UN SILVER SHAMROCK DE 1977

IL EST DIFFICILE DE NE PAS TOMBER sous le charme de ce Silver Shamrock d’une demi-tonne, construit à Cork en 1977 et tirant maintenant doucement sur l’épaule près de Port-la-Forêt. À première vue, ses lignes nettes agissent comme un aimant pour ceux qui aiment les beaux corps. Son nouveau propriétaire, Nicolas Lunven, double vainqueur de la Solitaire du Figaro – pardon – nous accueille à bord de Diables avec le sourire. Il faut dire que l’histoire de ce bateau ne manque pas de sel et les résultats de cette conversion sont franchement flatteurs.

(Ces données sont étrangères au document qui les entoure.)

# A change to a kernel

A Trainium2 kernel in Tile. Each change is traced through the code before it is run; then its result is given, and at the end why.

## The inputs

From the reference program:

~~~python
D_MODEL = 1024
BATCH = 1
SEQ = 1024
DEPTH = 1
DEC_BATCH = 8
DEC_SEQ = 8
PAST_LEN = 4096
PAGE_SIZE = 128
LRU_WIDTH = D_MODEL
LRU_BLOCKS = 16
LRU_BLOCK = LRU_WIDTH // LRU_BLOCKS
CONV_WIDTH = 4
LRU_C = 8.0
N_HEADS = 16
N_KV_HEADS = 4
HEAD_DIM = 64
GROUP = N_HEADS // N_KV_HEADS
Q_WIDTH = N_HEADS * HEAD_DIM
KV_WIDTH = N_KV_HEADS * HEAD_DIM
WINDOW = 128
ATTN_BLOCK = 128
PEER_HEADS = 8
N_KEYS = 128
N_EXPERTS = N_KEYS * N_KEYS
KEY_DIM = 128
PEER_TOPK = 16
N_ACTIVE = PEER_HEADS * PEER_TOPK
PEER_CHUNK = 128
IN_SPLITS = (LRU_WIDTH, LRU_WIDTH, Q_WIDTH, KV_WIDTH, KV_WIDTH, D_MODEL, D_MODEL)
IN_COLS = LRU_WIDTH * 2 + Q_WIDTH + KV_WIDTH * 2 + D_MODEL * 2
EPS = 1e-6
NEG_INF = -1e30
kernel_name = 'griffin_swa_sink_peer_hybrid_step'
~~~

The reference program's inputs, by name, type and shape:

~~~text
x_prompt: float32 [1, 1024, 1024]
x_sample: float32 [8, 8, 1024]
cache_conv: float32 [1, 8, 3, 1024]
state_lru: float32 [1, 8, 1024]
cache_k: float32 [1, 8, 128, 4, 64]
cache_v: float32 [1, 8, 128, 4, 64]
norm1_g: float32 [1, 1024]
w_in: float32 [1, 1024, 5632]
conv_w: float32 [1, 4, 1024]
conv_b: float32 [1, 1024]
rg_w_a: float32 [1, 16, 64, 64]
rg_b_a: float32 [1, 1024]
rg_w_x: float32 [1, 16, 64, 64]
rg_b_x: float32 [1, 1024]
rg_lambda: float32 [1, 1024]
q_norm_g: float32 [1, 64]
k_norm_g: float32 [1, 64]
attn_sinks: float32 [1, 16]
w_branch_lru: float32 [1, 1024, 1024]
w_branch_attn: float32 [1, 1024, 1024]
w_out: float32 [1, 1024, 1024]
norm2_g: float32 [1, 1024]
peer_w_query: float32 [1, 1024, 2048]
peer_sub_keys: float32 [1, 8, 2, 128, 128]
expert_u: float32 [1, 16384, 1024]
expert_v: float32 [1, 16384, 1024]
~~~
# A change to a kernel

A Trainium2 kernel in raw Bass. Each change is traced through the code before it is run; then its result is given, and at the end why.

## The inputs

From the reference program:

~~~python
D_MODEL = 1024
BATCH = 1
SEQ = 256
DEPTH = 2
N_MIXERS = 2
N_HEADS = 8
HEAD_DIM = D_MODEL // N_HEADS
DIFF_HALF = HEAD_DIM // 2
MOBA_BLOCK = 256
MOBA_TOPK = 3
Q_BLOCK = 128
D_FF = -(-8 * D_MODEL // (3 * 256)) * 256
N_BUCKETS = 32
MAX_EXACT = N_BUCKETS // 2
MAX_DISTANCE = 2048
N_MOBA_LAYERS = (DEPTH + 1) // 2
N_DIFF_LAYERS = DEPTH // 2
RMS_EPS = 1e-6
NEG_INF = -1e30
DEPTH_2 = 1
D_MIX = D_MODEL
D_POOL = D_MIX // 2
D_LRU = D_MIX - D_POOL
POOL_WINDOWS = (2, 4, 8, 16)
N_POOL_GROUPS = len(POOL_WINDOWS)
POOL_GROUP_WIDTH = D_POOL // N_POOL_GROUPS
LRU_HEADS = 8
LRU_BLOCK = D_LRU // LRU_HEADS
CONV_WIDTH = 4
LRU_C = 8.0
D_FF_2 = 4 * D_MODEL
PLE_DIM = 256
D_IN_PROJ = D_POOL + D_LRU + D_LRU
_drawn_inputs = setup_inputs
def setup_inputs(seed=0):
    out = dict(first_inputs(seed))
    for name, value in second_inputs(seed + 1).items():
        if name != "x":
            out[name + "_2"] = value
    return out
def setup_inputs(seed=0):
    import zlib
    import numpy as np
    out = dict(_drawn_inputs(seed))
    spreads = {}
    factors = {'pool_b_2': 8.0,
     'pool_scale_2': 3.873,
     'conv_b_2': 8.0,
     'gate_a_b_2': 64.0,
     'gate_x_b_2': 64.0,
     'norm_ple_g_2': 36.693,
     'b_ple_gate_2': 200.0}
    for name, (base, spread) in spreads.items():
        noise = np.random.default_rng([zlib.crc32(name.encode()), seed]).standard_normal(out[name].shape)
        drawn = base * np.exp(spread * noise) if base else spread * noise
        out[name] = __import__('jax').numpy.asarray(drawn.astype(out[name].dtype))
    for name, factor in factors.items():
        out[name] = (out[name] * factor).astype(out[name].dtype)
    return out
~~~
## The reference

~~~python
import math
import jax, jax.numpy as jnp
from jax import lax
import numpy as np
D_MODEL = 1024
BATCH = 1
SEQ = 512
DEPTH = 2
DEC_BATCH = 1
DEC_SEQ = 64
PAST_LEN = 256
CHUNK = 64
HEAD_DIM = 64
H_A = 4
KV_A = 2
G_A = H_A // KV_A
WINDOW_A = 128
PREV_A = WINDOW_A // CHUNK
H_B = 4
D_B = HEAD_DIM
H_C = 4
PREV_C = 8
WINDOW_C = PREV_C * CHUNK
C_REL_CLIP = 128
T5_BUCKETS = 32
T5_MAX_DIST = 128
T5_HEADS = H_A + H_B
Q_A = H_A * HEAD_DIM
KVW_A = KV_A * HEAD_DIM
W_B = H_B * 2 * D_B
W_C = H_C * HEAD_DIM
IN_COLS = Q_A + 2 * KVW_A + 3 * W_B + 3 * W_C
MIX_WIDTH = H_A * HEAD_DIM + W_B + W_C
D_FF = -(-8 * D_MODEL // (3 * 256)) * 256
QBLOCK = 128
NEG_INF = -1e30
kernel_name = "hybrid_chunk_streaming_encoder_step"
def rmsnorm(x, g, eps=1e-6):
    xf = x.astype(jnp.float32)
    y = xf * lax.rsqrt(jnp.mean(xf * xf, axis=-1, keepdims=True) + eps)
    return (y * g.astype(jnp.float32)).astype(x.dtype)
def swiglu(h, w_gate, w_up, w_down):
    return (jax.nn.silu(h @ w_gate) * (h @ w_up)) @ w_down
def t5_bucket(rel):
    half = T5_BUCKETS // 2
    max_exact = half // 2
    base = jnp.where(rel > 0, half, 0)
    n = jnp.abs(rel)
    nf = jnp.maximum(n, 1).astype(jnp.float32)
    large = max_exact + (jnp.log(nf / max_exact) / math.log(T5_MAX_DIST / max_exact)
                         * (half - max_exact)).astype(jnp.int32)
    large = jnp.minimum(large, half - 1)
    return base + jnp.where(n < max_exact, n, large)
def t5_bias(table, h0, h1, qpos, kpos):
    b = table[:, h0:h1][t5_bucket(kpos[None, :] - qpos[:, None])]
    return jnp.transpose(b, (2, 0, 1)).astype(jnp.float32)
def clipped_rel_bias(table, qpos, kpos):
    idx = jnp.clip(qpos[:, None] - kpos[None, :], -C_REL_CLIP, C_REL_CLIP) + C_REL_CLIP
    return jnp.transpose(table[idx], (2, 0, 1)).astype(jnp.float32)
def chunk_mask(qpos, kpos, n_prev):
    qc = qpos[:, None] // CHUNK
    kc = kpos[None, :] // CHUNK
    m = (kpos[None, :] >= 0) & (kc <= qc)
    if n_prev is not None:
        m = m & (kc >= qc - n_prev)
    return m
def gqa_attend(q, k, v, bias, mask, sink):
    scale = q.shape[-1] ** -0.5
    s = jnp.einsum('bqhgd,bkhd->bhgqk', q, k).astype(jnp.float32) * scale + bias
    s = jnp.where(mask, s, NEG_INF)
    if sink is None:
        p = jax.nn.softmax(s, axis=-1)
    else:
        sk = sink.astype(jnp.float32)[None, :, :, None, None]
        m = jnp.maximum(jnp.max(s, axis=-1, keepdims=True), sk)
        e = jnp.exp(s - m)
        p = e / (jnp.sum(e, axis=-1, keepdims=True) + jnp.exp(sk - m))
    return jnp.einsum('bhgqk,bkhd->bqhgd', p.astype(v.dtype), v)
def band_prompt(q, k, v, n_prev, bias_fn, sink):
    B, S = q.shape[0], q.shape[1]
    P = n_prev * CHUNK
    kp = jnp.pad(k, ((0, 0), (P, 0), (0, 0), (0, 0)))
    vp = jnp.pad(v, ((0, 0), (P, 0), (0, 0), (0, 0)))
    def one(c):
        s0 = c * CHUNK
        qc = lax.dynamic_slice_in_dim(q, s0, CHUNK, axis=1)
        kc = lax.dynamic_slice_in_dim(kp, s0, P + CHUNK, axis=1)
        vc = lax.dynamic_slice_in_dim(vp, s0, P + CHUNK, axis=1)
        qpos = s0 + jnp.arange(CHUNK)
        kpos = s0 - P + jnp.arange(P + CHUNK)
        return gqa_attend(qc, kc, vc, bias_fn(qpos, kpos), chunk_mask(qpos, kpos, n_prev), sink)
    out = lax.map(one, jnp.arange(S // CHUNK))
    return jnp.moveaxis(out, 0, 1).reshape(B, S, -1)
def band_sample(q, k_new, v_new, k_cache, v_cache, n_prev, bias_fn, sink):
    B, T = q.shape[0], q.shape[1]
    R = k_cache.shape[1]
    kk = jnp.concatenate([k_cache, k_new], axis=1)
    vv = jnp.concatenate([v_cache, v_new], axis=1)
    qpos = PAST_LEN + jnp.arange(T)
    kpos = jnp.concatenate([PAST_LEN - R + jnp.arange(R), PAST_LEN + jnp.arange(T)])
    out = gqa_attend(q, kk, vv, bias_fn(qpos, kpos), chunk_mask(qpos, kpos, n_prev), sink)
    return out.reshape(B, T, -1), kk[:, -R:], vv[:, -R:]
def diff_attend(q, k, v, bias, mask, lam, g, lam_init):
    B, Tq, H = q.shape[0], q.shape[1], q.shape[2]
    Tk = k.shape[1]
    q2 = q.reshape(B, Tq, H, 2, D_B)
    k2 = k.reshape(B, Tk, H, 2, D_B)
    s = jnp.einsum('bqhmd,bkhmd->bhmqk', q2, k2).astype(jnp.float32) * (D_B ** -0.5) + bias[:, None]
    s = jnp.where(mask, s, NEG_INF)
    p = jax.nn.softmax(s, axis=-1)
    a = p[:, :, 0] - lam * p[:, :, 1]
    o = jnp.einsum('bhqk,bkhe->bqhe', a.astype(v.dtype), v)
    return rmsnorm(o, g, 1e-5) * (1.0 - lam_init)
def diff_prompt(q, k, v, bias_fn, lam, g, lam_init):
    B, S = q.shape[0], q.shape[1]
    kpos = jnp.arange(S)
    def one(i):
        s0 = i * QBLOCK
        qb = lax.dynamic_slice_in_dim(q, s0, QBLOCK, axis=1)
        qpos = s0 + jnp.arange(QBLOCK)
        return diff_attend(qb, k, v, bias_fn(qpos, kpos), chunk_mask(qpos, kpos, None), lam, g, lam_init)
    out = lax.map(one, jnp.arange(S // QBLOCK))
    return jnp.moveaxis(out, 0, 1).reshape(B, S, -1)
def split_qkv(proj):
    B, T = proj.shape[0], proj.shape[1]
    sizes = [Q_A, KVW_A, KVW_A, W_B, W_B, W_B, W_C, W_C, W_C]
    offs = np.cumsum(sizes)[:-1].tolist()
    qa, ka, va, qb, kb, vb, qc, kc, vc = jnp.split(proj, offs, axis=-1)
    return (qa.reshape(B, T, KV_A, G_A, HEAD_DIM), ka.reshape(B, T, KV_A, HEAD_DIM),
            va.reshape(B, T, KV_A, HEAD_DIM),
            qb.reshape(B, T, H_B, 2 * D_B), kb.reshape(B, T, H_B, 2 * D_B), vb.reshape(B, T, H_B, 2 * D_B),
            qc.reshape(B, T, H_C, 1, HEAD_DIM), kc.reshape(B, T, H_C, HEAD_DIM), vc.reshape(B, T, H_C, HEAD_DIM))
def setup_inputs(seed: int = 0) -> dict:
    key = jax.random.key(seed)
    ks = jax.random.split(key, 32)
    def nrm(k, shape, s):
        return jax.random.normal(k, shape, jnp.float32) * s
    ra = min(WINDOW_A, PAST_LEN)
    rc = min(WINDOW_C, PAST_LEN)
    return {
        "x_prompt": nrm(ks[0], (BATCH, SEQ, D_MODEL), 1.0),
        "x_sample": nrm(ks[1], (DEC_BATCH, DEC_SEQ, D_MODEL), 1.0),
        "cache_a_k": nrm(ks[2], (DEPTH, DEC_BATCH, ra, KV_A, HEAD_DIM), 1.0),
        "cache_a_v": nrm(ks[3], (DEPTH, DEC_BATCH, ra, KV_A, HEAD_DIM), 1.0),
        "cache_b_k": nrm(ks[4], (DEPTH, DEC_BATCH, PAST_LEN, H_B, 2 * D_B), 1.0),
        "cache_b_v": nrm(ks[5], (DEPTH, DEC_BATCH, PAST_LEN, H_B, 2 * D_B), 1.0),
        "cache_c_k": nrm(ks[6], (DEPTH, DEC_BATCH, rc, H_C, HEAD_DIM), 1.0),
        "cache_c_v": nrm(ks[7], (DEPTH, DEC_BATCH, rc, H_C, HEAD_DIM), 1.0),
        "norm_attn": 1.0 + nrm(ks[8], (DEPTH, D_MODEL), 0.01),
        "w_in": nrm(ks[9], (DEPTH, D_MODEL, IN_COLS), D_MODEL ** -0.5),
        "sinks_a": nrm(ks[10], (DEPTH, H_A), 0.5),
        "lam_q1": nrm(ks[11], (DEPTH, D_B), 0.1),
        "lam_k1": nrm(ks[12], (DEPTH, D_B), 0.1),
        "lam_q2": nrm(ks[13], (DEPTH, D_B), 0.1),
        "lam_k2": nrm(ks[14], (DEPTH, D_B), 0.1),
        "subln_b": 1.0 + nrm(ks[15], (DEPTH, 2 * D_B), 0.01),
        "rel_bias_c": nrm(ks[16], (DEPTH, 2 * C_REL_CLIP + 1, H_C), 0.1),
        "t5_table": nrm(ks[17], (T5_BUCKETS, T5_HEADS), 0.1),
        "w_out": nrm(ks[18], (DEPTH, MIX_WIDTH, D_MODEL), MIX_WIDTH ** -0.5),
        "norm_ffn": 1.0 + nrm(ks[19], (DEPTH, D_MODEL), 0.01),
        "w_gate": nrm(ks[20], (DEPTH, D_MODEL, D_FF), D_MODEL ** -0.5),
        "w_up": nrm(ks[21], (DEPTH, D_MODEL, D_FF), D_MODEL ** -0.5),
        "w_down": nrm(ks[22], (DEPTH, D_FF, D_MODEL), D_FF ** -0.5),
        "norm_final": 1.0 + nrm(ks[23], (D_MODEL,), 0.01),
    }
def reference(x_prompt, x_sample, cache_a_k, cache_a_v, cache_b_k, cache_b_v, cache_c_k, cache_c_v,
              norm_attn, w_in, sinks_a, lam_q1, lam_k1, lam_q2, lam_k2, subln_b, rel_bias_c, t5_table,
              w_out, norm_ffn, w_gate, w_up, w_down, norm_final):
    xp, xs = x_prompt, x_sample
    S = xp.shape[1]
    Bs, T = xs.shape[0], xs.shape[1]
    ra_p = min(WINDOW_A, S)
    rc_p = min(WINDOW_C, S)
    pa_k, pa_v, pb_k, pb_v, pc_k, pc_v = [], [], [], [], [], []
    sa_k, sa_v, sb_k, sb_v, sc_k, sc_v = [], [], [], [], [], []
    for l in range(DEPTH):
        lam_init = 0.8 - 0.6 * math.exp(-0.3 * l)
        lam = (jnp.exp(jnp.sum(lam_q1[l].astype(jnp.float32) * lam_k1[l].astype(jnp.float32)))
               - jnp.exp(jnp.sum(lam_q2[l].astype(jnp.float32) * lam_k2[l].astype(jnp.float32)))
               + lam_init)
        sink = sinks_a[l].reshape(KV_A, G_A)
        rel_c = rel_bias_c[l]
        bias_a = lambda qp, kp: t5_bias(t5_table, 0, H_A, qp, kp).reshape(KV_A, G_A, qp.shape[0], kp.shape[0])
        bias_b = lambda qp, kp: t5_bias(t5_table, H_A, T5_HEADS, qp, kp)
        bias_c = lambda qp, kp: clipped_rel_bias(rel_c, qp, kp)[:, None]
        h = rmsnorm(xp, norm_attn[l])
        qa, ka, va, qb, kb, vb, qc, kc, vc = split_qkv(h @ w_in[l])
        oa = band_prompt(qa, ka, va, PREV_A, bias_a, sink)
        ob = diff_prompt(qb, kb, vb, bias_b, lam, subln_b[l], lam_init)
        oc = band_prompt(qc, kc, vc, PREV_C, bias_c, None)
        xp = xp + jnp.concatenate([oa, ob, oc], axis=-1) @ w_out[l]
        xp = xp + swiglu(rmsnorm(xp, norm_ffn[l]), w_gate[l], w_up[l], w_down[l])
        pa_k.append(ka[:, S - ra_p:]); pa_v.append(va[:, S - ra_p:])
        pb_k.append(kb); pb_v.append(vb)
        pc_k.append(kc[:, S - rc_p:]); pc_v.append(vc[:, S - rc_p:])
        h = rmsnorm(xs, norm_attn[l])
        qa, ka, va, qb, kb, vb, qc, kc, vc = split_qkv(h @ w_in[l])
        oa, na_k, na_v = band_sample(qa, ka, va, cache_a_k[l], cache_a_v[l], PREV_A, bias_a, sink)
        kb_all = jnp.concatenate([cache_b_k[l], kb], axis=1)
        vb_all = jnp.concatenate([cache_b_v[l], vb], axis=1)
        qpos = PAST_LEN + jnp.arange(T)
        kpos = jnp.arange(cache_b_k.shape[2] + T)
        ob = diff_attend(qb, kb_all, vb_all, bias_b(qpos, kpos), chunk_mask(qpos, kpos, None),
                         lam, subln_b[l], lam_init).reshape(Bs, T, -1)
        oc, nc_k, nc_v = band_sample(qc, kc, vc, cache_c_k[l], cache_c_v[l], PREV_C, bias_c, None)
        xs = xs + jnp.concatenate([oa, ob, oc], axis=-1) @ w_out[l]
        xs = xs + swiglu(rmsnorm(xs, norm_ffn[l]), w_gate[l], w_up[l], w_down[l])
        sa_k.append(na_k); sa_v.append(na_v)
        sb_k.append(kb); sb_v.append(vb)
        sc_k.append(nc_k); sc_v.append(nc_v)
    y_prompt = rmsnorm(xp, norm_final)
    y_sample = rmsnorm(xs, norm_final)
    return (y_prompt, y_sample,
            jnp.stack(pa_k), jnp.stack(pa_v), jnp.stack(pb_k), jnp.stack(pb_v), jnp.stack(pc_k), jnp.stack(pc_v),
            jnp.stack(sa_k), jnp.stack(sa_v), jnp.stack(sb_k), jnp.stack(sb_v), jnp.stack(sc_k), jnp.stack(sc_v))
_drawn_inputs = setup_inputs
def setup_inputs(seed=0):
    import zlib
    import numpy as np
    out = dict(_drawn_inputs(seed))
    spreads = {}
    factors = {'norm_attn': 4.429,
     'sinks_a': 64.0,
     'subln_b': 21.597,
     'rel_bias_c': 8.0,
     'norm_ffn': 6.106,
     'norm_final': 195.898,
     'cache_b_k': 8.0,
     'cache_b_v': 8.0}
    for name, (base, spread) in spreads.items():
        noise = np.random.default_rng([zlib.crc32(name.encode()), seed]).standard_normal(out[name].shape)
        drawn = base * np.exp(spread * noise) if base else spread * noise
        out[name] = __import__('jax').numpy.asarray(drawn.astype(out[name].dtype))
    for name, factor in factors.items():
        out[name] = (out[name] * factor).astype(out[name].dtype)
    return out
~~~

Construite pour la première fois en petite « série » sous le nom de Golden Shamrock, cette conception de Ron Holland était à l’origine destinée à participer à la Half Ton Cup de 1974 qui s’est tenue à La Rochelle cette année-là. Deux ans plus tard, le chantier irlandais sortait la Silver Shamrock, une version plus légère et plus toilée de la Golden à la demande d’un propriétaire qui souhaitait briller dans une brise plus légère. Et c’est dans l’agence sœur de la future Diablese, lancée en 1977, qu’elle remporta brillamment l’édition 1976, pilotée dans le petit air de Big Blue à Trieste.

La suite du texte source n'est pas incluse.